“Boardinghouse With No Visible Address,” a Poem by Franz Wright
Article excerpt
So, I thought, as the door was unlocked and the landlord disappeared (no, he actually disappeared) and I got to examine the room unobserved. There it stood in its gray corner, the narrow bed, the sheets the color of old
So, I thought,
as the door was unlocked
and the landlord disappeared (no,
he actually disappeared)
and I got to examine
the room unobserved.
There it stood
in its gray corner,
the narrow bed, the sheets
the color of old aspirin.
Maybe all this had happened
somewhere inside me
already,
or was just about to.
Is there even a difference?
Familiar,
familiar but not
yet remembered . . .
The little narrow bed.
I had often wondered
where I would find it,
it find me, or
what it would look like.
Don’t you?
It was so awful
I couldn’t speak. Then
maybe you ought to lie down for a minute, I heard myself
thinking. I mean
if you are having that much trouble
functioning.
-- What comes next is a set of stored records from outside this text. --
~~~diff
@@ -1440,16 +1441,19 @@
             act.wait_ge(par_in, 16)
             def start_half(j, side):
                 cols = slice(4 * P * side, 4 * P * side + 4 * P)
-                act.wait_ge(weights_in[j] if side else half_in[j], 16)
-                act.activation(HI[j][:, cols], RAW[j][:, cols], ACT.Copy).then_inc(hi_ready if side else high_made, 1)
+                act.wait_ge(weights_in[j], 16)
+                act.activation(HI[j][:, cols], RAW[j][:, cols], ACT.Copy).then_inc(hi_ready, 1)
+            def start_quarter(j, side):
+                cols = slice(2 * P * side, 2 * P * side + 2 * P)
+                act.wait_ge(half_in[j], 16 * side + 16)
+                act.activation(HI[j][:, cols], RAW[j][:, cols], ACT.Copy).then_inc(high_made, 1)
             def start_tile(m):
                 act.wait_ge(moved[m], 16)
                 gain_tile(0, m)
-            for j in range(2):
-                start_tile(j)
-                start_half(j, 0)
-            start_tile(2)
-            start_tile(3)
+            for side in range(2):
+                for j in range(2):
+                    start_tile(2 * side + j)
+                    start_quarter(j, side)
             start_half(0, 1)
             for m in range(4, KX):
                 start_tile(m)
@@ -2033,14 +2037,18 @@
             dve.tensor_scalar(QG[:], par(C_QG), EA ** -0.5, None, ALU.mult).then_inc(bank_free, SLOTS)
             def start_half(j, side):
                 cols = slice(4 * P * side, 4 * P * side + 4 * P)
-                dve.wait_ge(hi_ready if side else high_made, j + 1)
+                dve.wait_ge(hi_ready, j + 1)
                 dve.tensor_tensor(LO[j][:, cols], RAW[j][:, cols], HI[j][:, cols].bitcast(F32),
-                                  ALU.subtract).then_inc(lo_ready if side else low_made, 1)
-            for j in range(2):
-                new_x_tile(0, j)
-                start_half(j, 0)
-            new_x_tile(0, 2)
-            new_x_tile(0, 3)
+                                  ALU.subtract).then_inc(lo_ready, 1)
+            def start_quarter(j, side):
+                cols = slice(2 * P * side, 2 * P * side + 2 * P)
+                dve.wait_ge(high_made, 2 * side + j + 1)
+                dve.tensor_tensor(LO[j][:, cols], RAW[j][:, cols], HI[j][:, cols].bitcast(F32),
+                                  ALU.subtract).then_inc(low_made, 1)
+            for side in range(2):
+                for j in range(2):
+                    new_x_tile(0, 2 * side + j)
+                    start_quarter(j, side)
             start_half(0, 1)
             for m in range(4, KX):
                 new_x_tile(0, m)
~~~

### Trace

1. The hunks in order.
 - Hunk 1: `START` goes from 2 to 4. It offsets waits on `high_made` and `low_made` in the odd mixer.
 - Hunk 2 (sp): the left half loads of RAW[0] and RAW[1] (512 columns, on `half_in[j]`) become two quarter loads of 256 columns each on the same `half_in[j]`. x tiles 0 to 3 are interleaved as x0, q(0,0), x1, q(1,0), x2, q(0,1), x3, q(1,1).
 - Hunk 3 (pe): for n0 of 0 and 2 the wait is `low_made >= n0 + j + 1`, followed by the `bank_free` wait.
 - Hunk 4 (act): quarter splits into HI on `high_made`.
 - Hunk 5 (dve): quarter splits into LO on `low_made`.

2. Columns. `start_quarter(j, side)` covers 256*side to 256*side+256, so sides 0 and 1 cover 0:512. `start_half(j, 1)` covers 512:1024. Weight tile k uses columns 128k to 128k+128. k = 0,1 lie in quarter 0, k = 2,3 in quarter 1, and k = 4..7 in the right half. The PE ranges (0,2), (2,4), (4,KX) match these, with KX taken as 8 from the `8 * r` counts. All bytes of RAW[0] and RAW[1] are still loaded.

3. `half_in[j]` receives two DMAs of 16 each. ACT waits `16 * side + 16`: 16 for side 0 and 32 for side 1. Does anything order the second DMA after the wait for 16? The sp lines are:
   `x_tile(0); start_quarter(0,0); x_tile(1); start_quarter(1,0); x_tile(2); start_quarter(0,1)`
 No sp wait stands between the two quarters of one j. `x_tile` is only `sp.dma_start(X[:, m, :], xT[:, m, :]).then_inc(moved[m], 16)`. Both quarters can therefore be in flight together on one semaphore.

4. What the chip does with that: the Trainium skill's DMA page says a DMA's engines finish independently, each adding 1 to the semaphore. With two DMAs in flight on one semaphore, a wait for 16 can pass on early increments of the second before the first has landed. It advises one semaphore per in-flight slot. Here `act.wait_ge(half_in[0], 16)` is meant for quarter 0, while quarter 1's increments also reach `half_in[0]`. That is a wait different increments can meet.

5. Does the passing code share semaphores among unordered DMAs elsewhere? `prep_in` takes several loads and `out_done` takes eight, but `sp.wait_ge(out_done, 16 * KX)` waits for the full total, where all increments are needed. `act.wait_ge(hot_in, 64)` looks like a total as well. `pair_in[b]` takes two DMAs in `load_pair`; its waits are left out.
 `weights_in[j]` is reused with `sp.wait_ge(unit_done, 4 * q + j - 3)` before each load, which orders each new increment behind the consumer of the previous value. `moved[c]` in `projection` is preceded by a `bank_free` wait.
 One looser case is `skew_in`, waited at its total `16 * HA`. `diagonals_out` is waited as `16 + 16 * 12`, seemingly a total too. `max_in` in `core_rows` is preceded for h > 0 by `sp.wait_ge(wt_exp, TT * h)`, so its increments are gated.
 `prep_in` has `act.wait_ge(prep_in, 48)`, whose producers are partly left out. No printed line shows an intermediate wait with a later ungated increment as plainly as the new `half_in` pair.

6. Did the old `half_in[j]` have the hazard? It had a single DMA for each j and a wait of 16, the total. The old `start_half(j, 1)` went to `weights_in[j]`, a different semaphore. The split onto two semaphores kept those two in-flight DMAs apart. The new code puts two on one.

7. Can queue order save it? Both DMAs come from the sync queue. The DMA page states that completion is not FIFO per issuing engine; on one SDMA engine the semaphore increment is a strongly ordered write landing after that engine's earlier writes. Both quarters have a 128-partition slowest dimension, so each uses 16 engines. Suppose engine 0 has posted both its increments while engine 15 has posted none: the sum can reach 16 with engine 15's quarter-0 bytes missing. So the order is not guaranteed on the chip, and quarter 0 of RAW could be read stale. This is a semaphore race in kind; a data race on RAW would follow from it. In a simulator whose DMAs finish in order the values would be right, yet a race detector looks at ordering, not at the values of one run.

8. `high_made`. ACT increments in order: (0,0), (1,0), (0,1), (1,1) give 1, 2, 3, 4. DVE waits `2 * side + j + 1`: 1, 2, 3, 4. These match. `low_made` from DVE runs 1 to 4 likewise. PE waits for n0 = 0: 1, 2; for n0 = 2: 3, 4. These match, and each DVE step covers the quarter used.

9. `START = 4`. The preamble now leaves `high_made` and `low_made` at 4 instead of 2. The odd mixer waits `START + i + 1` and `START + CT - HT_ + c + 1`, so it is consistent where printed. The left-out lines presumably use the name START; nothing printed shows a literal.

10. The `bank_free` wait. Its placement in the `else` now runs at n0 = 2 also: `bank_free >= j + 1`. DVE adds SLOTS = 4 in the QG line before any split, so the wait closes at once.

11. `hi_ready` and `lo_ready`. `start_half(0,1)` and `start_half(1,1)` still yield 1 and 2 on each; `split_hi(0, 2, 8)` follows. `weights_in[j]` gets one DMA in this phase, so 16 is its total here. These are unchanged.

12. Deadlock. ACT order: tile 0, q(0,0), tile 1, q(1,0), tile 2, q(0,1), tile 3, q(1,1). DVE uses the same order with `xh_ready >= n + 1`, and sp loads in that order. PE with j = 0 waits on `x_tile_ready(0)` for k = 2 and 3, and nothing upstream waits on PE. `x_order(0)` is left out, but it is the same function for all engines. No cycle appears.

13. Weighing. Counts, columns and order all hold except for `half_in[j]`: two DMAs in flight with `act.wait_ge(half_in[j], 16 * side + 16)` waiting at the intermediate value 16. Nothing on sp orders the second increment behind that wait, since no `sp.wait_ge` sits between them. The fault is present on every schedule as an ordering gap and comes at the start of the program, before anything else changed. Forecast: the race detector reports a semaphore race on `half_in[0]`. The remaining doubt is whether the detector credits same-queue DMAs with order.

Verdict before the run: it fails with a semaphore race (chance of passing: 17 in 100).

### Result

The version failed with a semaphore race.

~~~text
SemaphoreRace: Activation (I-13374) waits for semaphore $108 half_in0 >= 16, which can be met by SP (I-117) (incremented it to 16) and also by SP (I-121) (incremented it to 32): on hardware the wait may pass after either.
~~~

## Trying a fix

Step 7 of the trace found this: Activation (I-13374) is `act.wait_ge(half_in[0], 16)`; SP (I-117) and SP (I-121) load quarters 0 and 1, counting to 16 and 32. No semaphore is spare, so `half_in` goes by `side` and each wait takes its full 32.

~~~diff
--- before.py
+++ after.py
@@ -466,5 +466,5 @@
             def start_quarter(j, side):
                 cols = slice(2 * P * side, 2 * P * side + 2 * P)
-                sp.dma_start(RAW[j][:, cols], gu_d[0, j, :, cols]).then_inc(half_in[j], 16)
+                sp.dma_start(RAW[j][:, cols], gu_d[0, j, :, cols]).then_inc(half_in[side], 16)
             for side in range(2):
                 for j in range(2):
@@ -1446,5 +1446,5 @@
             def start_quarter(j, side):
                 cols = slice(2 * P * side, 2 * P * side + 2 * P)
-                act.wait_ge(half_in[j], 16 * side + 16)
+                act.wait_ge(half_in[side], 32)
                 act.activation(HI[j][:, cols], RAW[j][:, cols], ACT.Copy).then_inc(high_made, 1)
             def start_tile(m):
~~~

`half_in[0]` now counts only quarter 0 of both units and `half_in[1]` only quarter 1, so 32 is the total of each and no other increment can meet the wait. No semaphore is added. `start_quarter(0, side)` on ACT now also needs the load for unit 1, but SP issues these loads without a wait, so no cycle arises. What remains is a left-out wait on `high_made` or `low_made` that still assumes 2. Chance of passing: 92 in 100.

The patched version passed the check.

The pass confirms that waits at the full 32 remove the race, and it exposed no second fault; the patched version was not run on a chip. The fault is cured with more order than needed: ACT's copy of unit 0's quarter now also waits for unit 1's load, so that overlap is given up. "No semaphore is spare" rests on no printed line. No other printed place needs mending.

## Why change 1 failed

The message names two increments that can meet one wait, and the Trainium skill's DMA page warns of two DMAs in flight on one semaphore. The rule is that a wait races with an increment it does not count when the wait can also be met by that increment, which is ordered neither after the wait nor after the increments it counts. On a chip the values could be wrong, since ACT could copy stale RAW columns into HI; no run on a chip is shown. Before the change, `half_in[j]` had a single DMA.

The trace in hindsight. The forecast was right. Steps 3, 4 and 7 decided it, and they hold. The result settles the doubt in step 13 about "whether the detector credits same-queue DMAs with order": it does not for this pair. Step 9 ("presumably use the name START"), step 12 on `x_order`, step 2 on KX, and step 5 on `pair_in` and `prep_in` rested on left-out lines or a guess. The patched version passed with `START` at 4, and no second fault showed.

And when
was the last time
with genuine sorrow
and longing to change
you got on your knees?
I could get some work done
here, I shrugged;
I had done it before.
I would work without cease.
Oh, I would stay awake
if only from horror
at the thought of waking
up here. Ma,
a voice spoke from the darkness
in the back seat
where a long thin man lay
his arms crossed
on his chest,
while they cruised slowly up and down
straining to make out the numbers
over unlighted doors,
the midnight doctor’s;
in his hurt mind
he was already merging
with a black Mississippi
of mercy, the sweat pouring off him
as though he’d been doused
with a bucket of ice water
as he lay sleeping. “I saw the light,”
they kept screaming. “Do
‘I Saw the Light’!”
Ma, there ain’t no light.
I don’t see no light.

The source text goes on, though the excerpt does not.